:: Exercise instructions ::
Lines of the material that include the string "left" should be returned.

:: Records shown ::
───

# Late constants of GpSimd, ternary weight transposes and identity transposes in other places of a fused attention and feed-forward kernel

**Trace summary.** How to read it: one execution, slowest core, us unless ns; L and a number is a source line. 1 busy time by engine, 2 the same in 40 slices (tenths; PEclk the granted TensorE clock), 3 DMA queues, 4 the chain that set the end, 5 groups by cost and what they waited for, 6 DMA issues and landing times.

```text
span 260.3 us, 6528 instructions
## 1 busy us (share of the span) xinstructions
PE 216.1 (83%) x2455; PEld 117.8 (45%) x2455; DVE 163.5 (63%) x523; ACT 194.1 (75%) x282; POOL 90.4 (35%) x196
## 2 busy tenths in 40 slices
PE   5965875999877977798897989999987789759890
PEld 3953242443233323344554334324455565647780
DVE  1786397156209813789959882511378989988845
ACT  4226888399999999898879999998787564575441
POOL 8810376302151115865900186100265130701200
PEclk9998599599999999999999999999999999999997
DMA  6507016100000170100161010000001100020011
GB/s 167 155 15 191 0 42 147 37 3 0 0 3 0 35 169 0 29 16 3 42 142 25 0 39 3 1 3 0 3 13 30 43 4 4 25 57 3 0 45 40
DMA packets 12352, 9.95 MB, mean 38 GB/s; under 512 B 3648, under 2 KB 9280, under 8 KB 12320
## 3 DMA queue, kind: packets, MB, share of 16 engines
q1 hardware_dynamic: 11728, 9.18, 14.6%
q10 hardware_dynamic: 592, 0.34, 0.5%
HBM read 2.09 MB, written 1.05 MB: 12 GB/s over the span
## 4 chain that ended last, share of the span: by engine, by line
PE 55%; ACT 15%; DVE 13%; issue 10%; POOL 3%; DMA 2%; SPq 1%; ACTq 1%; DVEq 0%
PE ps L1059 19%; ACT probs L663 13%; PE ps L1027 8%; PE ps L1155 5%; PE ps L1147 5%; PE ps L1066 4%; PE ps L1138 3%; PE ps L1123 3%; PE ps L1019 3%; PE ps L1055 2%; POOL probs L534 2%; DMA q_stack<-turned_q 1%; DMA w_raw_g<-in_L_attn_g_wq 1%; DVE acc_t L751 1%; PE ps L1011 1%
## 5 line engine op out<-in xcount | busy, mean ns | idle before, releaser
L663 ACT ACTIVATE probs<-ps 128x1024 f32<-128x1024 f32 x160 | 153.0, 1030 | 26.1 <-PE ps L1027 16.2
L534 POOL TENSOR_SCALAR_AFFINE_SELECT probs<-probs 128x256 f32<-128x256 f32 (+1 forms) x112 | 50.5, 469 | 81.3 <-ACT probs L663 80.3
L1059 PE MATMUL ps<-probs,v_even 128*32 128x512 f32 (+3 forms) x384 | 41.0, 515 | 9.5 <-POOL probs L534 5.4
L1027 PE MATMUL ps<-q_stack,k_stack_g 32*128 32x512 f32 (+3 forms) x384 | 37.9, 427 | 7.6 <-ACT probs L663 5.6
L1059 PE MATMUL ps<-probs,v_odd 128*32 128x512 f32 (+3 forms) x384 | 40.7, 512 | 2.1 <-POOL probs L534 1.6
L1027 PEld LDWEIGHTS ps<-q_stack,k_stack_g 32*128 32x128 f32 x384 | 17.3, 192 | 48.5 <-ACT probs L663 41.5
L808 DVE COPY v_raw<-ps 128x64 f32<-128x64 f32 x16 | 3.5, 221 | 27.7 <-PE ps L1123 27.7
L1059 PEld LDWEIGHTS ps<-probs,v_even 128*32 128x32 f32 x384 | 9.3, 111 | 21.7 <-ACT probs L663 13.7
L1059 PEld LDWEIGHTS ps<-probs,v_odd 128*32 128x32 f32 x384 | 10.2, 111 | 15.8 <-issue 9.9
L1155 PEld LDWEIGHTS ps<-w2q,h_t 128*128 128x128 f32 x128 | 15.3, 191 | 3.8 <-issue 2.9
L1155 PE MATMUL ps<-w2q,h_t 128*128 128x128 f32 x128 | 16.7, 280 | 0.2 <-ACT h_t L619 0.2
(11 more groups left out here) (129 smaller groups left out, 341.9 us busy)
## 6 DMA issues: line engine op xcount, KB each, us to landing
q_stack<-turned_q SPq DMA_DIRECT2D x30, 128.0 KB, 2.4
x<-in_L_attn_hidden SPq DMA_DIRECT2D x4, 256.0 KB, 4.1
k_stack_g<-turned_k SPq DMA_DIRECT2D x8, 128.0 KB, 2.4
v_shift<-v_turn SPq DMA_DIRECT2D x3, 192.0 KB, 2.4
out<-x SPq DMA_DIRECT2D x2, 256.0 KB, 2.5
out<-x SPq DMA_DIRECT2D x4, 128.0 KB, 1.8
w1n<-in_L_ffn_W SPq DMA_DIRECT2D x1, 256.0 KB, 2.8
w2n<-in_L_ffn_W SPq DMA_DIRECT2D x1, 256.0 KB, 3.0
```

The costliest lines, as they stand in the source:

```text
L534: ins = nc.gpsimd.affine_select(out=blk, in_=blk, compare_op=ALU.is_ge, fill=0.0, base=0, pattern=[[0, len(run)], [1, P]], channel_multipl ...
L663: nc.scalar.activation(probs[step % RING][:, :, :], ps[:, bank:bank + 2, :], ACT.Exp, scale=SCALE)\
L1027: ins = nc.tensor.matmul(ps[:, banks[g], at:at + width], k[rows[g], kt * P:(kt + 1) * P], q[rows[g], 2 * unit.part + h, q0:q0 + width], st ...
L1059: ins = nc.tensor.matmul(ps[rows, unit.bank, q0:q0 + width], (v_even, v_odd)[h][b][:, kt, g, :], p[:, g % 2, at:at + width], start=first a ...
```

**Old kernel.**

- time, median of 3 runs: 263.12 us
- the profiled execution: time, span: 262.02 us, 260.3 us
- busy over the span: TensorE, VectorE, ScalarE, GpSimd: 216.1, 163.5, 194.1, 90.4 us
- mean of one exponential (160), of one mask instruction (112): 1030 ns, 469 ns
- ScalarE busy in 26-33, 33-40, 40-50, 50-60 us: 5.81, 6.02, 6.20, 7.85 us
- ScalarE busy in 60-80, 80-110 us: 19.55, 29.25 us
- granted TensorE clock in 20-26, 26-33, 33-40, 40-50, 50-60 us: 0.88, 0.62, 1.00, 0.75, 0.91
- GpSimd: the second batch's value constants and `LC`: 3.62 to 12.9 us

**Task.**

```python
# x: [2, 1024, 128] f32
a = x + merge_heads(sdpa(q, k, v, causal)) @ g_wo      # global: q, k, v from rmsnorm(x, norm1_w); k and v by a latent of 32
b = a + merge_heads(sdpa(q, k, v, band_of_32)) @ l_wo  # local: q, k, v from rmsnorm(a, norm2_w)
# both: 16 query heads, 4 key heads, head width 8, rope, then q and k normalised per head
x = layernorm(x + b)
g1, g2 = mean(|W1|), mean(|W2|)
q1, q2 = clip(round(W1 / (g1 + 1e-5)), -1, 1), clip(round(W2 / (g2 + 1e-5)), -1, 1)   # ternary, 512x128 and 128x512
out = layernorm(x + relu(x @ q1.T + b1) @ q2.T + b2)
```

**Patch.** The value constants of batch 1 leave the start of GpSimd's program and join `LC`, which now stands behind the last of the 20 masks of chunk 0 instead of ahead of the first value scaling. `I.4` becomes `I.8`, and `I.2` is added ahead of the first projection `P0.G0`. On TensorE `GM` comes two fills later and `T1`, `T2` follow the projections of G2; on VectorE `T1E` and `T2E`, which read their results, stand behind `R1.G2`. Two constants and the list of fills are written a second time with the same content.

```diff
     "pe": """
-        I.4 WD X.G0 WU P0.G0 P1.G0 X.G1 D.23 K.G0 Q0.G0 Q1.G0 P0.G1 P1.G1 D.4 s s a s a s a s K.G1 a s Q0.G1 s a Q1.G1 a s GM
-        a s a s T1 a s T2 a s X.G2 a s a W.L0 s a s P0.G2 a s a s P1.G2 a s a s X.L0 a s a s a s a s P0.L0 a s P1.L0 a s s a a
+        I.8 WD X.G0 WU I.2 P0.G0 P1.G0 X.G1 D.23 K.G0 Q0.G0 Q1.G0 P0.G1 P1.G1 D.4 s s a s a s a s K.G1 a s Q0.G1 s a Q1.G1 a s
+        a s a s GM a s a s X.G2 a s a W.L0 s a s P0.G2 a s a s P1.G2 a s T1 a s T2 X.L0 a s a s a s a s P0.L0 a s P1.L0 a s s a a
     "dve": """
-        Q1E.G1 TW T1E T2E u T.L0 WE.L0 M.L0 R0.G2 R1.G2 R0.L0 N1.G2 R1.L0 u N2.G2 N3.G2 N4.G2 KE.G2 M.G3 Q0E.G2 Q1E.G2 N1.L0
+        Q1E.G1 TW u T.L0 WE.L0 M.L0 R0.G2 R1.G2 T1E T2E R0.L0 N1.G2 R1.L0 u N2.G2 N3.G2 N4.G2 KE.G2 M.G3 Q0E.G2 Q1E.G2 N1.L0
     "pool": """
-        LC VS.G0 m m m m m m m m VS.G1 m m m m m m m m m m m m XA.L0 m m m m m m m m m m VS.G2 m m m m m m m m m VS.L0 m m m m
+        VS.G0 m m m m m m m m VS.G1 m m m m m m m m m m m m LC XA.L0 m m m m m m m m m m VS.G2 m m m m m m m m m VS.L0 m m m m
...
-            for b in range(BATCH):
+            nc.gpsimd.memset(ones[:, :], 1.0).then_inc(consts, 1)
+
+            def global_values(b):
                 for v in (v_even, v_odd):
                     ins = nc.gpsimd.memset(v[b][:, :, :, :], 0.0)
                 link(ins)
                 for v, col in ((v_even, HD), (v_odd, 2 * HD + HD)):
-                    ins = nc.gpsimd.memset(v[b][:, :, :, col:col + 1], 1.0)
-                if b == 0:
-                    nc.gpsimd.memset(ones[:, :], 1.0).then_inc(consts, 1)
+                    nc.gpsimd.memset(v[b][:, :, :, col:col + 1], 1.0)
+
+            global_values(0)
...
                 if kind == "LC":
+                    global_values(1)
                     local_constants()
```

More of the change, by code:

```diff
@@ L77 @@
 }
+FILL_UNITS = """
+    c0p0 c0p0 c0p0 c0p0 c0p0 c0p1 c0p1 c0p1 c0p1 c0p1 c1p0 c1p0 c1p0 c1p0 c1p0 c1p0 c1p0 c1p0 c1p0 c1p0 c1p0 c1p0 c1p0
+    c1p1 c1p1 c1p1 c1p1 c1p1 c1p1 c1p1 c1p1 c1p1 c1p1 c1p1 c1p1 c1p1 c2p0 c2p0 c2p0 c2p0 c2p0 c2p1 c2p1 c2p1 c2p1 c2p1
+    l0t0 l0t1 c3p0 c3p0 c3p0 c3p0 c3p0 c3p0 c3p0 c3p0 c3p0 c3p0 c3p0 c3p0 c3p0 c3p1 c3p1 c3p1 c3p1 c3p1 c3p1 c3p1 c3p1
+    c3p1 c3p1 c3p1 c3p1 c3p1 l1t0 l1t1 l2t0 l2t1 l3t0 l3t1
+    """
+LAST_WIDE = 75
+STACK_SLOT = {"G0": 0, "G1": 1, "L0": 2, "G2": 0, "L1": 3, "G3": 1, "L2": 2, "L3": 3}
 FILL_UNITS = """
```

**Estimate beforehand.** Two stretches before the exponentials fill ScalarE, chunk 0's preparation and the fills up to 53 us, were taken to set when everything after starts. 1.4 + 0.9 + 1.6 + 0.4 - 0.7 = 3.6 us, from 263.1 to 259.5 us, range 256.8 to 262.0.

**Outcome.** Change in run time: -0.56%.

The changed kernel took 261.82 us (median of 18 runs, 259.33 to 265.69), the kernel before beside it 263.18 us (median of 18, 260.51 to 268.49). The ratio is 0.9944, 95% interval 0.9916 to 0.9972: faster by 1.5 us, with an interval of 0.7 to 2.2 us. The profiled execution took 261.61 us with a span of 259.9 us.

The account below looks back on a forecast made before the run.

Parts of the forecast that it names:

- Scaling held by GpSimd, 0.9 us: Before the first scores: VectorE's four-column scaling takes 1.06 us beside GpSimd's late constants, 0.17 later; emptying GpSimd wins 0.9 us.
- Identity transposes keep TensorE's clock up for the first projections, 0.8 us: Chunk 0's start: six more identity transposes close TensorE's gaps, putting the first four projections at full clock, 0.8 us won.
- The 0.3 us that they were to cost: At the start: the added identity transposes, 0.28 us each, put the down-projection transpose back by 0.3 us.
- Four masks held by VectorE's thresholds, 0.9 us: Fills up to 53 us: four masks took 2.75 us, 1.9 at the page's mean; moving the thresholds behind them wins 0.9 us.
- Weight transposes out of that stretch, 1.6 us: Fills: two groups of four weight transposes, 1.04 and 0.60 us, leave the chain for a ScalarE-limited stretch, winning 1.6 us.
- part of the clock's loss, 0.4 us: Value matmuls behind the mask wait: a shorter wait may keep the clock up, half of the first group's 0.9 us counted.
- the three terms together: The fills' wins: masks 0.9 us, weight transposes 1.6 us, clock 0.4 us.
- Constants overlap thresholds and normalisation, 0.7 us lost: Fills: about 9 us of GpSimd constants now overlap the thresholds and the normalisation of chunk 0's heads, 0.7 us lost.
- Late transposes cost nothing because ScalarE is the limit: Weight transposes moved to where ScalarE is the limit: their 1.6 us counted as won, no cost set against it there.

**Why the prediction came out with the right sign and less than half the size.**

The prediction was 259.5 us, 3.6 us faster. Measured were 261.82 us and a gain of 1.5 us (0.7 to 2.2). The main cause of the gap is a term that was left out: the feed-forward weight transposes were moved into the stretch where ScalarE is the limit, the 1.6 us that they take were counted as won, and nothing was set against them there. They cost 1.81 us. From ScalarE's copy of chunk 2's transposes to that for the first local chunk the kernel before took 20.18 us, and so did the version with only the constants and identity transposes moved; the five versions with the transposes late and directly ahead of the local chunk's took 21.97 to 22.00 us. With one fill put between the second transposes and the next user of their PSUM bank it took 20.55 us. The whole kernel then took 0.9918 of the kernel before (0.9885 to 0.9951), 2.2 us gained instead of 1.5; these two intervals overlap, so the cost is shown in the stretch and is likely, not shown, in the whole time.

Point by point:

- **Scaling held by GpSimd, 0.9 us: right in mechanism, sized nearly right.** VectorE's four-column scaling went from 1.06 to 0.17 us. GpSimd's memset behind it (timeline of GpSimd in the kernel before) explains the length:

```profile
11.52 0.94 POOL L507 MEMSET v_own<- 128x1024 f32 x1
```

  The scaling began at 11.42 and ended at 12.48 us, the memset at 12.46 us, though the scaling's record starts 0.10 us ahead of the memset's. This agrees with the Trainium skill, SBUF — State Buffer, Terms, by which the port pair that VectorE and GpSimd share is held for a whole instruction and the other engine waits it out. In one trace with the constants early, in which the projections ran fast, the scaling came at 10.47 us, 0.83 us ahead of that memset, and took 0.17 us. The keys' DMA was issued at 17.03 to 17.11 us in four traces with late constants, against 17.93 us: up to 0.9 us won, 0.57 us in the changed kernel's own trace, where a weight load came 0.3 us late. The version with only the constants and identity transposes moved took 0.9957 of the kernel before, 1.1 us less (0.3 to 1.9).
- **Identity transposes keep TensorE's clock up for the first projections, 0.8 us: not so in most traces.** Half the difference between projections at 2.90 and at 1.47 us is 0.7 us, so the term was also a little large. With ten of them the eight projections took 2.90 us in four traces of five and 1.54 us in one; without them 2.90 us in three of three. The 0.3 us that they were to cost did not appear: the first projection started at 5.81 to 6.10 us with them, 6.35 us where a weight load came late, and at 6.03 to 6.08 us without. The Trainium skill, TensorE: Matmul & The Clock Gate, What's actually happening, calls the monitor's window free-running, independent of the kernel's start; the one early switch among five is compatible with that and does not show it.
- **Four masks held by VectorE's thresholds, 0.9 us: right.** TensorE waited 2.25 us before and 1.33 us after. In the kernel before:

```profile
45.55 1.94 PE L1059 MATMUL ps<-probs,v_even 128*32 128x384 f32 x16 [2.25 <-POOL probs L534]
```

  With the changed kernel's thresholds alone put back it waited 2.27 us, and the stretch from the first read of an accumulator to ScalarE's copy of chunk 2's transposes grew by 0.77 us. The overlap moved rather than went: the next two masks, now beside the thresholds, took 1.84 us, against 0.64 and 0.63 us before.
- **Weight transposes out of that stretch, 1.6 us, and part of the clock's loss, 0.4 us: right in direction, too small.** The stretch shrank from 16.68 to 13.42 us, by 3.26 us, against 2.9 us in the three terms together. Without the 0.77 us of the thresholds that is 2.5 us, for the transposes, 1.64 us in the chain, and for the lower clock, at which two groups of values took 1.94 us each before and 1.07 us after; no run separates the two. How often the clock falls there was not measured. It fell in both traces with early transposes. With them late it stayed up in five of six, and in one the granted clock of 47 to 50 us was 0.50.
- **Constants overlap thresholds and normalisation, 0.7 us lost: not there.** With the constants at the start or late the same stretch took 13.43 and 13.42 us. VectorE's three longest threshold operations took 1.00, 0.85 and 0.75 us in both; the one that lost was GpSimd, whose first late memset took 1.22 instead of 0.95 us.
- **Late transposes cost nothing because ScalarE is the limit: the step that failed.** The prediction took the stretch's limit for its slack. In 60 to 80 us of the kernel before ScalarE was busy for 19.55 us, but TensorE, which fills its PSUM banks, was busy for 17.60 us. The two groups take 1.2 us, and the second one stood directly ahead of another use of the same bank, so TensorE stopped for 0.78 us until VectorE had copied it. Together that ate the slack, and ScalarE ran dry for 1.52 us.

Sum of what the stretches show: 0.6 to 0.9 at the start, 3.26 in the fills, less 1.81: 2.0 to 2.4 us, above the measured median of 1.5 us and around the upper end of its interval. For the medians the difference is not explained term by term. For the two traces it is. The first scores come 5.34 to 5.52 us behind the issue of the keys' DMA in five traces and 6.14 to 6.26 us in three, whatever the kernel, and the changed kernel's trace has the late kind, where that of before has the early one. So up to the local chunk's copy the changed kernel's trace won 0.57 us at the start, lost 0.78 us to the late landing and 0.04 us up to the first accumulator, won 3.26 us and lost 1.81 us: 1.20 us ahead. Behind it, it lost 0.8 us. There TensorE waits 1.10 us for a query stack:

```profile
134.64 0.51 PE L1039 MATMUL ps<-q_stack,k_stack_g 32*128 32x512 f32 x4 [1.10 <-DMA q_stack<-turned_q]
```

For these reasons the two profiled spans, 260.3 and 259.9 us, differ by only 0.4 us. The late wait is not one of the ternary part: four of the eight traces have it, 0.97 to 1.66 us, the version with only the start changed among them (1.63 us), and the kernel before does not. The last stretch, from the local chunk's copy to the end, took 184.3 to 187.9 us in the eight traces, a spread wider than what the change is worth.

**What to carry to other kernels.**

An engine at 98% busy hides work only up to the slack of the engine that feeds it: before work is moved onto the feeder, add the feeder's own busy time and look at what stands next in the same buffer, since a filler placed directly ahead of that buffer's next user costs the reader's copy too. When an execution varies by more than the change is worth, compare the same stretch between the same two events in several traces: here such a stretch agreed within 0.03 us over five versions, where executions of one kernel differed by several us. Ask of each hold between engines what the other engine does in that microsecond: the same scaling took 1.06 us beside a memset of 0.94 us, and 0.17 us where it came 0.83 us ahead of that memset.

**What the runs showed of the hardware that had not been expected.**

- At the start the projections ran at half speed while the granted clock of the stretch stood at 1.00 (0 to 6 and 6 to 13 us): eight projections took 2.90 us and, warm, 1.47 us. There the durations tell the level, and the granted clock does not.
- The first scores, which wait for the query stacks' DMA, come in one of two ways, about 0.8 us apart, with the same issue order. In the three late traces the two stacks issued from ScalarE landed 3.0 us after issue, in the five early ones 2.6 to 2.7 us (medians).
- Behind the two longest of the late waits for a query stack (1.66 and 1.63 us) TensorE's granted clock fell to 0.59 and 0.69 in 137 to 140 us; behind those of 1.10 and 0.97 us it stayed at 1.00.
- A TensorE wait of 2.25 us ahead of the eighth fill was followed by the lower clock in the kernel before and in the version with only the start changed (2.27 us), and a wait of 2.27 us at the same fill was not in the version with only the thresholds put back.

───

:: Written answer ::
(11 more groups left out here) (129 smaller groups left out, 341.9 us busy)
The prediction was 259.5 us, 3.6 us faster. Measured were 261.82 us and a gain of 1.5 us (0.7 to 2.2). The main cause of the gap is a term that was left out: the feed-forward weight transposes were moved into the stretch where ScalarE is the limit, the 1.6 us that they take were counted as won, and nothing was set against them there. They cost 1.81 us. From ScalarE's copy of chunk 2's transposes to that for the first local chunk the kernel before took 20.18 us, and so did the version with only the constants and identity transposes moved; the five versions with the transposes late and directly ahead of the local chunk's took 21.97 to 22.00 us. With one fill put between the second transposes and the next user of their PSUM bank it took 20.55 us. The whole kernel then took 0.9918 of the kernel before (0.9885 to 0.9951), 2.2 us gained instead of 1.5; these two intervals overlap, so the cost is shown in the stretch and is likely, not shown, in the whole time.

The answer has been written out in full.